Jan Wassenberg (jan.wassenberg.delete@this.gmail.com) on May 24, 2022 11:23 am wrote:
> Mark Roulo (nothanks.delete@this.xxx.com) on May 24, 2022 7:41 am wrote:
> > The argument against heterogeneous cores isn't that SIMD isn't useful.
> I understand, but the outcome might be surprisingly similar: if the first step is, "we won't allow
> AVX-512 because it's not on the E cores", then developers might react with "AVX2 is not as good/easy
> to program so if that's all we get, perhaps we won't bother with SIMD (or this CPU) at all".
>
> > You seem to be saying something like: "It is useful enough to provide, but not so useful to provide
> > to all the cores. And having the developers deal with it is an acceptable solution."
> AVX-512 lets us produce 1 GB/s of sorted output on a single core. That
> seems useful. But is it feasible to put on all types of cores?
> I'd certainly prefer it be on all cores rather than worrying about
> heterogeneity. However, that's not under our control, is it?
>
> Perhaps the concept of heterogeneous cores (with same ISA) actually makes sense and branchy/background
> tasks can run on E cores. It's not clear to me that that's worth the trouble of hinting to
> the OS what should run where, and trading down to an 11 year old SIMD ISA.
>
> So if there's an either-or, how about
> 1) only homogeneous cores OR
> 2) proper heterogeneous without crippling the big cores: either a) all cores support
> AVX-512 or b) let software still use AVX-512, perhaps with an "I know how" opt-in.
>
> Given that we have been surprised once, it seems prudent to prepare
> for more heterogeneity rather than just hope for 1) or 2a).
>
> FYI I may be slow to reply for the rest of the week.
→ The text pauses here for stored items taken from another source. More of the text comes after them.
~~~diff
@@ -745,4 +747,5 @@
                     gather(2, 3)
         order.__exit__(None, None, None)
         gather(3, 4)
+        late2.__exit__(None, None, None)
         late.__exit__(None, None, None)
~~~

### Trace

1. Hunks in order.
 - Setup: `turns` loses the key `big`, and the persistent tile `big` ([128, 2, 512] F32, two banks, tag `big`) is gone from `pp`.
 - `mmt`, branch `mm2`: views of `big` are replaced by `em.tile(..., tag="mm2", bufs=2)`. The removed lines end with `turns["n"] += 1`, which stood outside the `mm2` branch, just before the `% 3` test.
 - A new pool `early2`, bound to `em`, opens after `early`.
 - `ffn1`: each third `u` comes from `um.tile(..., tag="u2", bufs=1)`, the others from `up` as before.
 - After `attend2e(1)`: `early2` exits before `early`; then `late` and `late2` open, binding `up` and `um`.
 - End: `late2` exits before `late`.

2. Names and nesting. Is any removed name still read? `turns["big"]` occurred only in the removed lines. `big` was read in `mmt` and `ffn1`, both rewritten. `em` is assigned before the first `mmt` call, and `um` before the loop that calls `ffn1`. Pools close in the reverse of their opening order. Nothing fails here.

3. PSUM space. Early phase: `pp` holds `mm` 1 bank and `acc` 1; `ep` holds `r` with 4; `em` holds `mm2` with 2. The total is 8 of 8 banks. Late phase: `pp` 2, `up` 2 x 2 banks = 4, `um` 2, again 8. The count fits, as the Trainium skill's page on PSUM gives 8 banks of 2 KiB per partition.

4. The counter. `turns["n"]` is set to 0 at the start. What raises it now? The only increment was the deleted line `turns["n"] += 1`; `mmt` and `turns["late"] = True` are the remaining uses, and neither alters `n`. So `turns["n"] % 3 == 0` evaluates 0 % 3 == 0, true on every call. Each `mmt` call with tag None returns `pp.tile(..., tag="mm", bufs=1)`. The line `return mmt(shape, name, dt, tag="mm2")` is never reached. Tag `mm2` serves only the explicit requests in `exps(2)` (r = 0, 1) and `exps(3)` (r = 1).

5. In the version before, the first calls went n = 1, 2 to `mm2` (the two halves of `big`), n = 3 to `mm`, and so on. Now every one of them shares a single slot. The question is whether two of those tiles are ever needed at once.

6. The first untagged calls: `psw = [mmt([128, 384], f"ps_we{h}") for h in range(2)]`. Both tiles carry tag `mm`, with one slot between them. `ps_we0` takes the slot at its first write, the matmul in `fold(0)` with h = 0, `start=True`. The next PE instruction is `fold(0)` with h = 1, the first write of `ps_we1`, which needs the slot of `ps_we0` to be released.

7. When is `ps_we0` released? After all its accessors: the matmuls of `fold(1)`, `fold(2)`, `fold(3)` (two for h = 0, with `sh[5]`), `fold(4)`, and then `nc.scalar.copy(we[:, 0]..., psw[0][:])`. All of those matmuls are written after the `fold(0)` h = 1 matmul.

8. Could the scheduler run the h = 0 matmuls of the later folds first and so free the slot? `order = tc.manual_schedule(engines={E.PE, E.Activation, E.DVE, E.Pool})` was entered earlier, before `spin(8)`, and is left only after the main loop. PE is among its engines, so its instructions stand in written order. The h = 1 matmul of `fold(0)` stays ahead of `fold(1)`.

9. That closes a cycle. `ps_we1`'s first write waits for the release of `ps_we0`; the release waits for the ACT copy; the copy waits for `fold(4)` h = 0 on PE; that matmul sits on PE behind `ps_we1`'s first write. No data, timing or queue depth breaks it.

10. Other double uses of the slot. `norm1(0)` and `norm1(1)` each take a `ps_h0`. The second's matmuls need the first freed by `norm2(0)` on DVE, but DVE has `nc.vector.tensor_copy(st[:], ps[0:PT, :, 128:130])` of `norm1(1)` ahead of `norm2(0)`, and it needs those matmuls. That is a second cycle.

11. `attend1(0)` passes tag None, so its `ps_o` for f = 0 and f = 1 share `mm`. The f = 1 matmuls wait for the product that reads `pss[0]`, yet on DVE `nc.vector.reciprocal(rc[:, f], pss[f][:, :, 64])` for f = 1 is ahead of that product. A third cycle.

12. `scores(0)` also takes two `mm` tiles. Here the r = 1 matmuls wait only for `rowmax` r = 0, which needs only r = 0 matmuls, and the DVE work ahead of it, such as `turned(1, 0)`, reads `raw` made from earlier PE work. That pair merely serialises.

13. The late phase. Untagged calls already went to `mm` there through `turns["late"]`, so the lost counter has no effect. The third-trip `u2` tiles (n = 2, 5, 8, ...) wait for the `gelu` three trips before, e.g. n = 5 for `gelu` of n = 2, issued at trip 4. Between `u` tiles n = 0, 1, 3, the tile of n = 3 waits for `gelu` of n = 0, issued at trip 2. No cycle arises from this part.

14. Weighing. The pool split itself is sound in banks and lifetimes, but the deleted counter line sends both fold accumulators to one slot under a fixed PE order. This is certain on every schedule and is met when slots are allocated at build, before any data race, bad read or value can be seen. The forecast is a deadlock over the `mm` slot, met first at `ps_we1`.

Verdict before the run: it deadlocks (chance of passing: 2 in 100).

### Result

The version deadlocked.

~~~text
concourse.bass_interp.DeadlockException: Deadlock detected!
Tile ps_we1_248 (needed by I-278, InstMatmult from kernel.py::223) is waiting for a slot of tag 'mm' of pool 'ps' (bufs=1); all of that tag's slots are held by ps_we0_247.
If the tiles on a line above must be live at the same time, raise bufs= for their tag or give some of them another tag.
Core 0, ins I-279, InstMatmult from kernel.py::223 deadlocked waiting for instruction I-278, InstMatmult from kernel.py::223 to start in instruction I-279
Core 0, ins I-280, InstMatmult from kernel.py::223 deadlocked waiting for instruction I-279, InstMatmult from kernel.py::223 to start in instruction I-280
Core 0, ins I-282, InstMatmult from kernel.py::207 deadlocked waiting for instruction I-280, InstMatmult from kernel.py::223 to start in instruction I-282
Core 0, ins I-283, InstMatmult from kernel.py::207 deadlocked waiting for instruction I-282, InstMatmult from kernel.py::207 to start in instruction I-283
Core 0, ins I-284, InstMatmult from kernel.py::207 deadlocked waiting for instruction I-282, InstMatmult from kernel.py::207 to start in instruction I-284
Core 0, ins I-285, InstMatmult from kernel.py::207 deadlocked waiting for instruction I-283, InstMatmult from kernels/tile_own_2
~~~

The thing that makes me skeptical of the need for heterogeneous ISA support is that we have past examples of CPUs handling 256 bit wide vectors using a 128 bit wide vector ALU, and just saying that instructions using the full 256 bit width take 2x the clock cycles of instructions that stick to 128 bit vectors. It doesn't seem unreasonable to do the same thing with AVX-512, and either 256 bit ALUs or 4x the clock cycles for wide instructions on E cores.

Given this, I don't see why heterogeneous ISAs are a good idea; Alder Lake has them basically because Intel didn't think through combining its off-the-shelf Gracemont core as an E core with its new AVX-512 supporting P core, and then face-planted when it tried to make this a software problem (both in Windows support and Linux support).

OSes are going to have to deal with heterogeneous performance, which does have a technical reason to exist, but that's not the same as heterogeneous ISA. And work on that is ongoing in the Linux scheduler, for example, so that it uses the most power-efficient set of cores without compromising total system performance.